The key teaching point: an event log without an ordering attribute loses the information required to reconstruct state when transitions can repeat or cancel out.
### Follow-up B — no `action_date`, but every action is a valid transition
If every recorded action is a valid transition (a member only fires `turn_on` while currently `off` and `turn_off` while currently `on`), then the actions for a member must **strictly alternate** starting from their baseline state. The order no longer matters — only the **count of actions** does, because each action flips the state exactly once. So the final status is the baseline state flipped once for every February action, i.e. determined by the **parity** of the action count:
- Even number of actions (including zero) → state unchanged from the snapshot.

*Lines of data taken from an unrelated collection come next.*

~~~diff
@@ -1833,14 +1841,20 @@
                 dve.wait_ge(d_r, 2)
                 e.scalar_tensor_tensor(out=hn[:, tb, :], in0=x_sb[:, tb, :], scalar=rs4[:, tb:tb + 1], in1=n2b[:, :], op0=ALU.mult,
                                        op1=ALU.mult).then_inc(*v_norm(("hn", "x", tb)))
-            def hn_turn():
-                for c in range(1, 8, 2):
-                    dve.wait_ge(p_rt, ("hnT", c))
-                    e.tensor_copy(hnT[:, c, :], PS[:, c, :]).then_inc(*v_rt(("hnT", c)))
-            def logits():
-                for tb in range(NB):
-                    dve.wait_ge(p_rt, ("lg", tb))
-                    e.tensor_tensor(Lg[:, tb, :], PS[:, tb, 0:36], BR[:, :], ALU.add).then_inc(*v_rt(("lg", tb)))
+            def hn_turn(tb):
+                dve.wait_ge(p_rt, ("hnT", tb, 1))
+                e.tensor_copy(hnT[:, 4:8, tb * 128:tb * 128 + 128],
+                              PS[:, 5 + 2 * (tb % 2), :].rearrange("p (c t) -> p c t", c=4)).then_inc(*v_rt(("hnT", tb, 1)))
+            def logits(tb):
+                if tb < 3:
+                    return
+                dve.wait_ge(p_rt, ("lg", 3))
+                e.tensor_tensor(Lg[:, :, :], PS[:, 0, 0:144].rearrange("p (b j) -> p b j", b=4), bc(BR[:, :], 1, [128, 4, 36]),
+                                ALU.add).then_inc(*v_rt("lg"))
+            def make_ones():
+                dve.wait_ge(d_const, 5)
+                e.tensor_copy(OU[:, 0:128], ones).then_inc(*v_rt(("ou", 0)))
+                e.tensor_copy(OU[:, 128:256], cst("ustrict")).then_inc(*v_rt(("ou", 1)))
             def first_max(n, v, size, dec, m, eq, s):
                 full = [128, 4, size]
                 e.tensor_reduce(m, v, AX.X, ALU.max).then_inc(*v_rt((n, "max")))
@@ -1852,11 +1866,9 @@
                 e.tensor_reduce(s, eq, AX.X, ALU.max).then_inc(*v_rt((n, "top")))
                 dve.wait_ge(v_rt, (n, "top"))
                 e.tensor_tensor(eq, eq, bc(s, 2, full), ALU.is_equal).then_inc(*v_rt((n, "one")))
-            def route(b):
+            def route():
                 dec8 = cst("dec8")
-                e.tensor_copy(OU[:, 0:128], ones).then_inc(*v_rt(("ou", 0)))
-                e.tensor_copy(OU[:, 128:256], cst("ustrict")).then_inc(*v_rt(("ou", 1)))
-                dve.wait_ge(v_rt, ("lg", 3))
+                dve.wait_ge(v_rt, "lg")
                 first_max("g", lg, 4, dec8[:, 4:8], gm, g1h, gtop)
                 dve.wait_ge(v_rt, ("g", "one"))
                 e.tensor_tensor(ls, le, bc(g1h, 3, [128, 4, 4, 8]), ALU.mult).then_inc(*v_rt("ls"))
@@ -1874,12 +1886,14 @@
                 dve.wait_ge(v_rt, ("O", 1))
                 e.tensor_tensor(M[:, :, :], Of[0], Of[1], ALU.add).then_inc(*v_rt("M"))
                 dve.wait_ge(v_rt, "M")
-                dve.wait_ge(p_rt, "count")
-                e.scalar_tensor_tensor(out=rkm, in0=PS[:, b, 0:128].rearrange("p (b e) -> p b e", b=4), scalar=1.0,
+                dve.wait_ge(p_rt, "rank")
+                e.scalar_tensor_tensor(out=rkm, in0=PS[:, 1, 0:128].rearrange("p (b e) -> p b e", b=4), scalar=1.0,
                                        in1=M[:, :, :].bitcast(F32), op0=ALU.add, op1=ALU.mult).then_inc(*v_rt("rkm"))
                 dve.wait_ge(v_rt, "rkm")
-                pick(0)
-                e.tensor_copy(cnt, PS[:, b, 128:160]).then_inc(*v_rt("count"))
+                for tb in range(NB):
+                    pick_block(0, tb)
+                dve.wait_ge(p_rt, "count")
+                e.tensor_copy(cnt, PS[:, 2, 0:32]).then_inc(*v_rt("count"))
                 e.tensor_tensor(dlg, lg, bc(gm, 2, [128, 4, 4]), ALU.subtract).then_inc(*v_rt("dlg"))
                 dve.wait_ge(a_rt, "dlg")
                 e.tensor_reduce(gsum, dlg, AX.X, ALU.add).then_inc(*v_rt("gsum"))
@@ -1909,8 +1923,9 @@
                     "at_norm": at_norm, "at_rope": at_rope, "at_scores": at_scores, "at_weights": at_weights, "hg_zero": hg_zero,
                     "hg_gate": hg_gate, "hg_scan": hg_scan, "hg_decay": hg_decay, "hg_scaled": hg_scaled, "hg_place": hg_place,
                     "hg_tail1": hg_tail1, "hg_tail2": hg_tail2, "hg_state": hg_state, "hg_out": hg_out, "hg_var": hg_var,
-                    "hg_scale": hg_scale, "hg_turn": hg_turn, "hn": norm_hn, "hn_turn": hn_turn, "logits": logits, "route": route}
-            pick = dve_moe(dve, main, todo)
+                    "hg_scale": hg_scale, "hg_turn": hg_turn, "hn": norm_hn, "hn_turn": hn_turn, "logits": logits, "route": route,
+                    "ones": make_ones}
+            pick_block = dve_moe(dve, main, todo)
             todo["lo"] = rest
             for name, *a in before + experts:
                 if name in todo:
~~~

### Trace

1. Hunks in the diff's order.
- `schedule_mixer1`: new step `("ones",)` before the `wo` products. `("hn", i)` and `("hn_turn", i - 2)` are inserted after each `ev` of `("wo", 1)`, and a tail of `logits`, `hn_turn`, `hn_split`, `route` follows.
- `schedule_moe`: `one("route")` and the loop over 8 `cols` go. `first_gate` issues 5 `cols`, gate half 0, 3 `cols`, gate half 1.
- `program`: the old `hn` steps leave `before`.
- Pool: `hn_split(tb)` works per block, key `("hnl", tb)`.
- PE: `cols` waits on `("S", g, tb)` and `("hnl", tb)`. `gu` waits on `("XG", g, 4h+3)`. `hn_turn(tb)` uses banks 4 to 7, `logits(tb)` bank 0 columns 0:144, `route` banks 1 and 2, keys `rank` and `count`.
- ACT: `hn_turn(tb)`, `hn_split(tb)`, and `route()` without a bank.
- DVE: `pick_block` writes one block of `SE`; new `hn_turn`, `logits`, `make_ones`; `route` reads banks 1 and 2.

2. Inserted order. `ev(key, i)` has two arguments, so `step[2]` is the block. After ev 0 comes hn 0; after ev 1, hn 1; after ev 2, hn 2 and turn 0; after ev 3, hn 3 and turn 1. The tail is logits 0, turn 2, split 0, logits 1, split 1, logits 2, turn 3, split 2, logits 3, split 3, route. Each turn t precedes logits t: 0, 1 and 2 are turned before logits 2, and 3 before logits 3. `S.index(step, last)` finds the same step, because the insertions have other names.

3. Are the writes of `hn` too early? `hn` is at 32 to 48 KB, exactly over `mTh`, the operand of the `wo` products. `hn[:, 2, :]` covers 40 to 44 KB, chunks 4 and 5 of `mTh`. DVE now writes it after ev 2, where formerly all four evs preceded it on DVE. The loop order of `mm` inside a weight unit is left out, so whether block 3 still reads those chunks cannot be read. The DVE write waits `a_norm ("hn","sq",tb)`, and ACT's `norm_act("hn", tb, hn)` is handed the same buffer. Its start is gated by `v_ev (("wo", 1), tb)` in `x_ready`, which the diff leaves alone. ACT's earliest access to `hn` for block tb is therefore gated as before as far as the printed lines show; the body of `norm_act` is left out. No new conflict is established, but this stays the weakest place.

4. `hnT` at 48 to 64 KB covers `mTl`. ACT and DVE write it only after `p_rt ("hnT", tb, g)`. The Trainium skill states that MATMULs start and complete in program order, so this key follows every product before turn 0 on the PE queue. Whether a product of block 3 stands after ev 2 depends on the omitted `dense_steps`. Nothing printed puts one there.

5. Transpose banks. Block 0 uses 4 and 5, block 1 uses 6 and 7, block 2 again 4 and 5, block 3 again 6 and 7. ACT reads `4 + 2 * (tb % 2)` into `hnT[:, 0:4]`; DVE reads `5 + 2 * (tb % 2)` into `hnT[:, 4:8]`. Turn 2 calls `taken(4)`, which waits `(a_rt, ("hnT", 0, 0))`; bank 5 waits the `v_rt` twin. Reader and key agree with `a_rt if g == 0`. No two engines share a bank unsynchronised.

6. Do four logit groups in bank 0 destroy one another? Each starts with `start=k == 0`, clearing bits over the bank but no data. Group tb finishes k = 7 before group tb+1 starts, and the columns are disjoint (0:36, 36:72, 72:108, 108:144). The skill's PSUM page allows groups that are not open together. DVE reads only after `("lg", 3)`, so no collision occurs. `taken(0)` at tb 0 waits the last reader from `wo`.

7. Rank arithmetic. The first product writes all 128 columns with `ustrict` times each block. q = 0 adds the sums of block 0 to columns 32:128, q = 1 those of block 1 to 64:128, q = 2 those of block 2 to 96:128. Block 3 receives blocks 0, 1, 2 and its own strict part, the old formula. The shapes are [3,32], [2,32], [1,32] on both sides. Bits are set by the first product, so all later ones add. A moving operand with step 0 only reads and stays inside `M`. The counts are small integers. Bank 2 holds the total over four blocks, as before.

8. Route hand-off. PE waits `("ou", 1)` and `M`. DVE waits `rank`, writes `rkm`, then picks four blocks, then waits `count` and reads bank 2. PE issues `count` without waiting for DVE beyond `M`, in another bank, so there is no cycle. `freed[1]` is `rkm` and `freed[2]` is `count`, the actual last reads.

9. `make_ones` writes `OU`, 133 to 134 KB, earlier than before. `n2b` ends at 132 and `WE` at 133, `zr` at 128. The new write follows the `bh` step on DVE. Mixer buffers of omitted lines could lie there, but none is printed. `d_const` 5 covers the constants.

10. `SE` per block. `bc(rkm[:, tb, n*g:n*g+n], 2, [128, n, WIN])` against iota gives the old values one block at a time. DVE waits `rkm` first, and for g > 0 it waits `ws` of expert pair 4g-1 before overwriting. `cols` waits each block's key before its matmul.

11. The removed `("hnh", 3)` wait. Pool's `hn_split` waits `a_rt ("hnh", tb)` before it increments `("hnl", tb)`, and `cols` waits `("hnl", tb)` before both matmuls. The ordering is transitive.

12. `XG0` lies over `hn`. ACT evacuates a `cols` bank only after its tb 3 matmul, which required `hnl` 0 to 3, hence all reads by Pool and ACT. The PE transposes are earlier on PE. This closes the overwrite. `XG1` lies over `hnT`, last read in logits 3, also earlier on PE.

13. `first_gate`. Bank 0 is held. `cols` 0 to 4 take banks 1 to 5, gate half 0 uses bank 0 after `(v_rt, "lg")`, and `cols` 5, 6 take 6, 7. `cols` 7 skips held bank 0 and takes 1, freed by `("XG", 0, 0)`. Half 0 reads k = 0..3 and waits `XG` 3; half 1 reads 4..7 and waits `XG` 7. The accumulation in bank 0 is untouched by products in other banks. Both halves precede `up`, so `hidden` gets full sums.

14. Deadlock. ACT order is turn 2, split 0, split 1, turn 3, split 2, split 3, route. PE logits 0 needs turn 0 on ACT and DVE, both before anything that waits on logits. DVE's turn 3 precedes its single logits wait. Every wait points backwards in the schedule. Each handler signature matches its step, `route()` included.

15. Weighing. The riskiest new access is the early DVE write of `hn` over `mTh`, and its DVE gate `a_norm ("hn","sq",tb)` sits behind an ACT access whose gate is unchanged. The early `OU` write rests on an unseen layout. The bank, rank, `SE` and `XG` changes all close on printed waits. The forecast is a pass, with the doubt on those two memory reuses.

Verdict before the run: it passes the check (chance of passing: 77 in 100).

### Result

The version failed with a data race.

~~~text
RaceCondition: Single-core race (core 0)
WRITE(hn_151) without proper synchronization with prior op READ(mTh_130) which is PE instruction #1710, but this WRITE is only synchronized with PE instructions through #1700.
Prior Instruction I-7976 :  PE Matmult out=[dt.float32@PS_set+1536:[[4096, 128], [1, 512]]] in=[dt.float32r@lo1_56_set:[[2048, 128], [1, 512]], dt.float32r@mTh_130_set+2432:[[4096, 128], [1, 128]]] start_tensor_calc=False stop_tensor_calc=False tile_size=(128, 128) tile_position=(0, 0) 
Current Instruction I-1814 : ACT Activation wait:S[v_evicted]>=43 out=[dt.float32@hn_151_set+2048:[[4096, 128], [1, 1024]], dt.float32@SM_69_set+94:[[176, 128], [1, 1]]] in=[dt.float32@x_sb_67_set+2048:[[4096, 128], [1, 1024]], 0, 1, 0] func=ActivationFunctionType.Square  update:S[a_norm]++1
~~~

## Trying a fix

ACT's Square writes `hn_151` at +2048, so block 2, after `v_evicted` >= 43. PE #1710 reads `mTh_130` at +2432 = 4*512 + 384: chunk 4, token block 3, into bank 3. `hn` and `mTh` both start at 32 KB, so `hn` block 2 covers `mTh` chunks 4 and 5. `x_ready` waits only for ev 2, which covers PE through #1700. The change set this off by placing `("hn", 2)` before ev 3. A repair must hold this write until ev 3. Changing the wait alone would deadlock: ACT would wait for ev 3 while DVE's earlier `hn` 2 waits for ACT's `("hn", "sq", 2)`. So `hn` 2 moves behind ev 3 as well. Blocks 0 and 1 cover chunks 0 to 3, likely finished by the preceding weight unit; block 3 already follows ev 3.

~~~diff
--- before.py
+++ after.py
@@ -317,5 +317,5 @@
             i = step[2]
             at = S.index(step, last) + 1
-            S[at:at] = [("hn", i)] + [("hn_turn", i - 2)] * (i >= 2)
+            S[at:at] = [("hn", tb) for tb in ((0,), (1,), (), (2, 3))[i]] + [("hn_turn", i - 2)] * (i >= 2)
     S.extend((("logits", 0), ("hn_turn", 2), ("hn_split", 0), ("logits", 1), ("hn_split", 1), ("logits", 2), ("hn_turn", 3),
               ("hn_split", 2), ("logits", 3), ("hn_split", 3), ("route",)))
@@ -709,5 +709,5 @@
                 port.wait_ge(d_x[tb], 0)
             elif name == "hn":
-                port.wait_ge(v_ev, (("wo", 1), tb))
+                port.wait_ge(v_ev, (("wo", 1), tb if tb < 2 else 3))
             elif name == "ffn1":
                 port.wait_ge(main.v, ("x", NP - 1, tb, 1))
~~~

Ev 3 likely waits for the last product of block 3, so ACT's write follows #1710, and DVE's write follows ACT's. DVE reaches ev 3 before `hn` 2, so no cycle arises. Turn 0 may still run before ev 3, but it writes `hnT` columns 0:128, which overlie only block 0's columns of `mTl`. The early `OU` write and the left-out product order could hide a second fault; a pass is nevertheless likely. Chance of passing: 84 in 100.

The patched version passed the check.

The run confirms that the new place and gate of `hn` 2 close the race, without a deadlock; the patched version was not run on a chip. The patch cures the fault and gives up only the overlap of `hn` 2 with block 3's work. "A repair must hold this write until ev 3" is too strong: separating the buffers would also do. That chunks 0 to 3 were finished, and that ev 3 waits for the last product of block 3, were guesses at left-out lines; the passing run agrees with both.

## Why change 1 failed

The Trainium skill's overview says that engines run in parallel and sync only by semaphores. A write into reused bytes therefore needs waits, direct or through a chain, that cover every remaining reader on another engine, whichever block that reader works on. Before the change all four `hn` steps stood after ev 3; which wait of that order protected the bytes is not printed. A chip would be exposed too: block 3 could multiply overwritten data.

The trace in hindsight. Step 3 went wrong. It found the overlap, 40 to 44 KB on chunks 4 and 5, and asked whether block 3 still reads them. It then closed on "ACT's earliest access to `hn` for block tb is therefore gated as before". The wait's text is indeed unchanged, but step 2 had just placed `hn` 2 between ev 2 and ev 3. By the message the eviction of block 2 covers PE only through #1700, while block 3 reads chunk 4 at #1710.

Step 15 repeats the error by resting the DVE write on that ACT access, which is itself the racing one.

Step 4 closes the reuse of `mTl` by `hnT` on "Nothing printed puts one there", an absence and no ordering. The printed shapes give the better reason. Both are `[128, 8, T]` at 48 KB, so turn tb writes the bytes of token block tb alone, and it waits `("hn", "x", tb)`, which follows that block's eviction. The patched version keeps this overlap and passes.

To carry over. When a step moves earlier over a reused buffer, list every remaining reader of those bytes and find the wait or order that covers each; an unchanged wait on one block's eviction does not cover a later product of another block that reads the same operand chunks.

- Odd number of actions → state flipped from the snapshot.
For members with no snapshot row (new members appearing only in `actions`), their implicit starting state is `'off'` (notifications are off until first turned on), so an odd count → `'on'`, even count → `'off'`. (If the problem instead guarantees a new member’s first action is always `turn_on`, you can read the starting state directly from that.)
```sql
WITH cnt AS (
SELECT member_id, COUNT(*) AS n
FROM actions
GROUP BY member_id
)
SELECT
COALESCE(s.member_id, c.member_id) AS member_id,
CASE
WHEN (COALESCE(c.n, 0) % 2) = 1
THEN CASE COALESCE(s.status, 'off') -- flip the baseline
WHEN 'on' THEN 'off' ELSE 'on'
END
ELSE COALESCE(s.status, 'off') -- even count: unchanged
END AS current_status
FROM status s
FULL OUTER JOIN cnt c ON s.member_id = c.member_id;
```
This works precisely because the valid-transition guarantee removes the ordering ambiguity from Follow-up A: alternating flips are commutative, so the multiset (here just its size) is sufficient.
Explanation
Core task tests a snapshot-plus-event-log state reconstruction: pick each member’s latest February action (window function or correlated MAX-date) and COALESCE with the Jan-31 baseline, using a FULL OUTER JOIN so members in either table are kept. Follow-up A probes the candidate’s grasp that an unordered event log cannot reconstruct state when transitions can cancel out — you need an ordering key or a state-carrying schema. Follow-up B is the elegant special case: with a valid-alternating-transition guarantee, order is irrelevant and parity of the action count determines whether the baseline is flipped.